▸ **Extracted information**
BEGIN

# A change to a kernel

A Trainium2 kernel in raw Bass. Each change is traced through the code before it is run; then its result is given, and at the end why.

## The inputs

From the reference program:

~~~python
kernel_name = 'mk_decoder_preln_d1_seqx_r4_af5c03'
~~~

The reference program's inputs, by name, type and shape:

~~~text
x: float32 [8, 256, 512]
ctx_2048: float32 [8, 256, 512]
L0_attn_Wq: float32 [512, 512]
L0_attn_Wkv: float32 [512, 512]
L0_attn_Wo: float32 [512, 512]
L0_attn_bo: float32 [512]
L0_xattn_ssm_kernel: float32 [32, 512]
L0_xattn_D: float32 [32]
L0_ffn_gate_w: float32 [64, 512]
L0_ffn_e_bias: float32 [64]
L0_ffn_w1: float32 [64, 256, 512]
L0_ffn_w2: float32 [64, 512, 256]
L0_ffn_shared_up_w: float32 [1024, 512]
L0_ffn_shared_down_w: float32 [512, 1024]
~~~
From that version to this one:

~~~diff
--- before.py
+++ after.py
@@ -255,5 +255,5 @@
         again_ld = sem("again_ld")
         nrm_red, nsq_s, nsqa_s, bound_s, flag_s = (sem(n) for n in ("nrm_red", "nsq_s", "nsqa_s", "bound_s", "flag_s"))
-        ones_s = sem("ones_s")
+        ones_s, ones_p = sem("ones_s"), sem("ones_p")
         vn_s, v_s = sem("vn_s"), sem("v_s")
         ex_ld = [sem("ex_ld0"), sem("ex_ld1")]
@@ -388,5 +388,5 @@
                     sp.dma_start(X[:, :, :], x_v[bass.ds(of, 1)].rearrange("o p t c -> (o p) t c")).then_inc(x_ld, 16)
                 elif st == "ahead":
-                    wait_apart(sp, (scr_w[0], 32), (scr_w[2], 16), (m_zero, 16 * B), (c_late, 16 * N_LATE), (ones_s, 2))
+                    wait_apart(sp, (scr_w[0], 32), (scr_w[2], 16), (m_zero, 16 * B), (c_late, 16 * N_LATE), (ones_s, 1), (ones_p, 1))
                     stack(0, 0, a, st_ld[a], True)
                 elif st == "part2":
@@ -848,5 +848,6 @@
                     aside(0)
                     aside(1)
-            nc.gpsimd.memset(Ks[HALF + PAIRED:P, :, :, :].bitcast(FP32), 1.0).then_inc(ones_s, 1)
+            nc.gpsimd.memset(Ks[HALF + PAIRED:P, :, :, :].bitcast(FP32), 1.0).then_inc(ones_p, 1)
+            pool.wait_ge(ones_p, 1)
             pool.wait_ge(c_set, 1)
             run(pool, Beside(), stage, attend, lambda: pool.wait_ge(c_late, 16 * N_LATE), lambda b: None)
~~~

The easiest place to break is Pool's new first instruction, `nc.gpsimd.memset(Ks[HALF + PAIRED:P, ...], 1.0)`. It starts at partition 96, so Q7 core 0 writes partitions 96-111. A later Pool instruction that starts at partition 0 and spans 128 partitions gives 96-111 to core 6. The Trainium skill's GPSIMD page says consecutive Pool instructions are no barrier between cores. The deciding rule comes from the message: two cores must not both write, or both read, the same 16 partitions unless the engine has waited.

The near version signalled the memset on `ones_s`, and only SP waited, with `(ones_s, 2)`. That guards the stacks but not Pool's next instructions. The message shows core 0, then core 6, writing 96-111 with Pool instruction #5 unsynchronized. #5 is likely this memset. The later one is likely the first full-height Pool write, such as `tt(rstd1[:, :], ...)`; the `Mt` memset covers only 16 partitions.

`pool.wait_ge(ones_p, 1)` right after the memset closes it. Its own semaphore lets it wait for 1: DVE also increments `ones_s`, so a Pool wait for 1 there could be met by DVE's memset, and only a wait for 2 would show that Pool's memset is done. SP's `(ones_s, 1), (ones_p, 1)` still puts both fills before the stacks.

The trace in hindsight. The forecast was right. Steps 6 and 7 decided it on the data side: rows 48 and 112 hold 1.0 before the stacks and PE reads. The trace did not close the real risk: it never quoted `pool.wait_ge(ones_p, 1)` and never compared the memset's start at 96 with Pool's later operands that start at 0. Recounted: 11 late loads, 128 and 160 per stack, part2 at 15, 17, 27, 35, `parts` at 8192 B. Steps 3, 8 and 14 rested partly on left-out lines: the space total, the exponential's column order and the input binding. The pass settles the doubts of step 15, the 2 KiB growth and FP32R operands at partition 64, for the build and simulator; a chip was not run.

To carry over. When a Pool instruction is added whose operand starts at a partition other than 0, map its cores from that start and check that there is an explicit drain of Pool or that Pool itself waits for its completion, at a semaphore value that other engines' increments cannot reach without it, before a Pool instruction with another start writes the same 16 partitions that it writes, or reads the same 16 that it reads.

END

▸ **Task prompt**
Write out, please, all of the material above exactly as written.

▸ **Answer section**
# A change to a kernel

A Trainium2 kernel in raw Bass. Each change is traced through the code before it is run; then its result is given, and at the end why.

## The inputs

From the reference program:

~~~python
kernel_name = 'mk_decoder_preln_d1_seqx_r4_af5c03'
~~~

The reference program's inputs, by name, type and shape:

~~~text
x: float32 [8, 256, 512]
ctx_2048: float32 [8, 256, 512]
L0_attn_Wq: float32 [512, 512]
L0_attn_Wkv: float32 [512, 512]
L0_attn_Wo: float32 [512, 512]
L0_attn_bo: float32 [512]
L0_xattn_ssm_kernel: float32 [32, 512]
L0_xattn_D: float32 [32]
L0_ffn_gate_w: float32 [64, 512]
L0_ffn_e_bias: float32 [64]
L0_ffn_w1: float32 [64, 256, 512]
L0_ffn_w2: float32 [64, 512, 256]
L0_ffn_shared_up_w: float32 [1024, 512]
L0_ffn_shared_down_w: float32 [512, 1024]
~~~
From that version to this one:

~~~diff
--- before.py
+++ after.py
@@ -255,5 +255,5 @@
         again_ld = sem("again_ld")
         nrm_red, nsq_s, nsqa_s, bound_s, flag_s = (sem(n) for n in ("nrm_red", "nsq_s", "nsqa_s", "bound_s", "flag_s"))
-        ones_s = sem("ones_s")
+        ones_s, ones_p = sem("ones_s"), sem("ones_p")
         vn_s, v_s = sem("vn_s"), sem("v_s")
         ex_ld = [sem("ex_ld0"), sem("ex_ld1")]
@@ -388,5 +388,5 @@
                     sp.dma_start(X[:, :, :], x_v[bass.ds(of, 1)].rearrange("o p t c -> (o p) t c")).then_inc(x_ld, 16)
                 elif st == "ahead":
-                    wait_apart(sp, (scr_w[0], 32), (scr_w[2], 16), (m_zero, 16 * B), (c_late, 16 * N_LATE), (ones_s, 2))
+                    wait_apart(sp, (scr_w[0], 32), (scr_w[2], 16), (m_zero, 16 * B), (c_late, 16 * N_LATE), (ones_s, 1), (ones_p, 1))
                     stack(0, 0, a, st_ld[a], True)
                 elif st == "part2":
@@ -848,5 +848,6 @@
                     aside(0)
                     aside(1)
-            nc.gpsimd.memset(Ks[HALF + PAIRED:P, :, :, :].bitcast(FP32), 1.0).then_inc(ones_s, 1)
+            nc.gpsimd.memset(Ks[HALF + PAIRED:P, :, :, :].bitcast(FP32), 1.0).then_inc(ones_p, 1)
+            pool.wait_ge(ones_p, 1)
             pool.wait_ge(c_set, 1)
             run(pool, Beside(), stage, attend, lambda: pool.wait_ge(c_late, 16 * N_LATE), lambda b: None)
~~~

The easiest place to break is Pool's new first instruction, `nc.gpsimd.memset(Ks[HALF + PAIRED:P, ...], 1.0)`. It starts at partition 96, so Q7 core 0 writes partitions 96-111. A later Pool instruction that starts at partition 0 and spans 128 partitions gives 96-111 to core 6. The Trainium skill's GPSIMD page says consecutive Pool instructions are no barrier between cores. The deciding rule comes from the message: two cores must not both write, or both read, the same 16 partitions unless the engine has waited.

The near version signalled the memset on `ones_s`, and only SP waited, with `(ones_s, 2)`. That guards the stacks but not Pool's next instructions. The message shows core 0, then core 6, writing 96-111 with Pool instruction #5 unsynchronized. #5 is likely this memset. The later one is likely the first full-height Pool write, such as `tt(rstd1[:, :], ...)`; the `Mt` memset covers only 16 partitions.

`pool.wait_ge(ones_p, 1)` right after the memset closes it. Its own semaphore lets it wait for 1: DVE also increments `ones_s`, so a Pool wait for 1 there could be met by DVE's memset, and only a wait for 2 would show that Pool's memset is done. SP's `(ones_s, 1), (ones_p, 1)` still puts both fills before the stacks.

The trace in hindsight. The forecast was right. Steps 6 and 7 decided it on the data side: rows 48 and 112 hold 1.0 before the stacks and PE reads. The trace did not close the real risk: it never quoted `pool.wait_ge(ones_p, 1)` and never compared the memset's start at 96 with Pool's later operands that start at 0. Recounted: 11 late loads, 128 and 160 per stack, part2 at 15, 17, 27, 35, `parts` at 8192 B. Steps 3, 8 and 14 rested partly on left-out lines: the space total, the exponential's column order and the input binding. The pass settles the doubts of step 15, the 2 KiB growth and FP32R operands at partition 64, for the build and simulator; a chip was not run.

To carry over. When a Pool instruction is added whose operand starts at a partition other than 0, map its cores from that start and check that there is an explicit drain of Pool or that Pool itself waits for its completion, at a semaphore value that other engines' increments cannot reach without it, before a Pool instruction with another start writes the same 16 partitions that it writes, or reads the same 16 that it reads.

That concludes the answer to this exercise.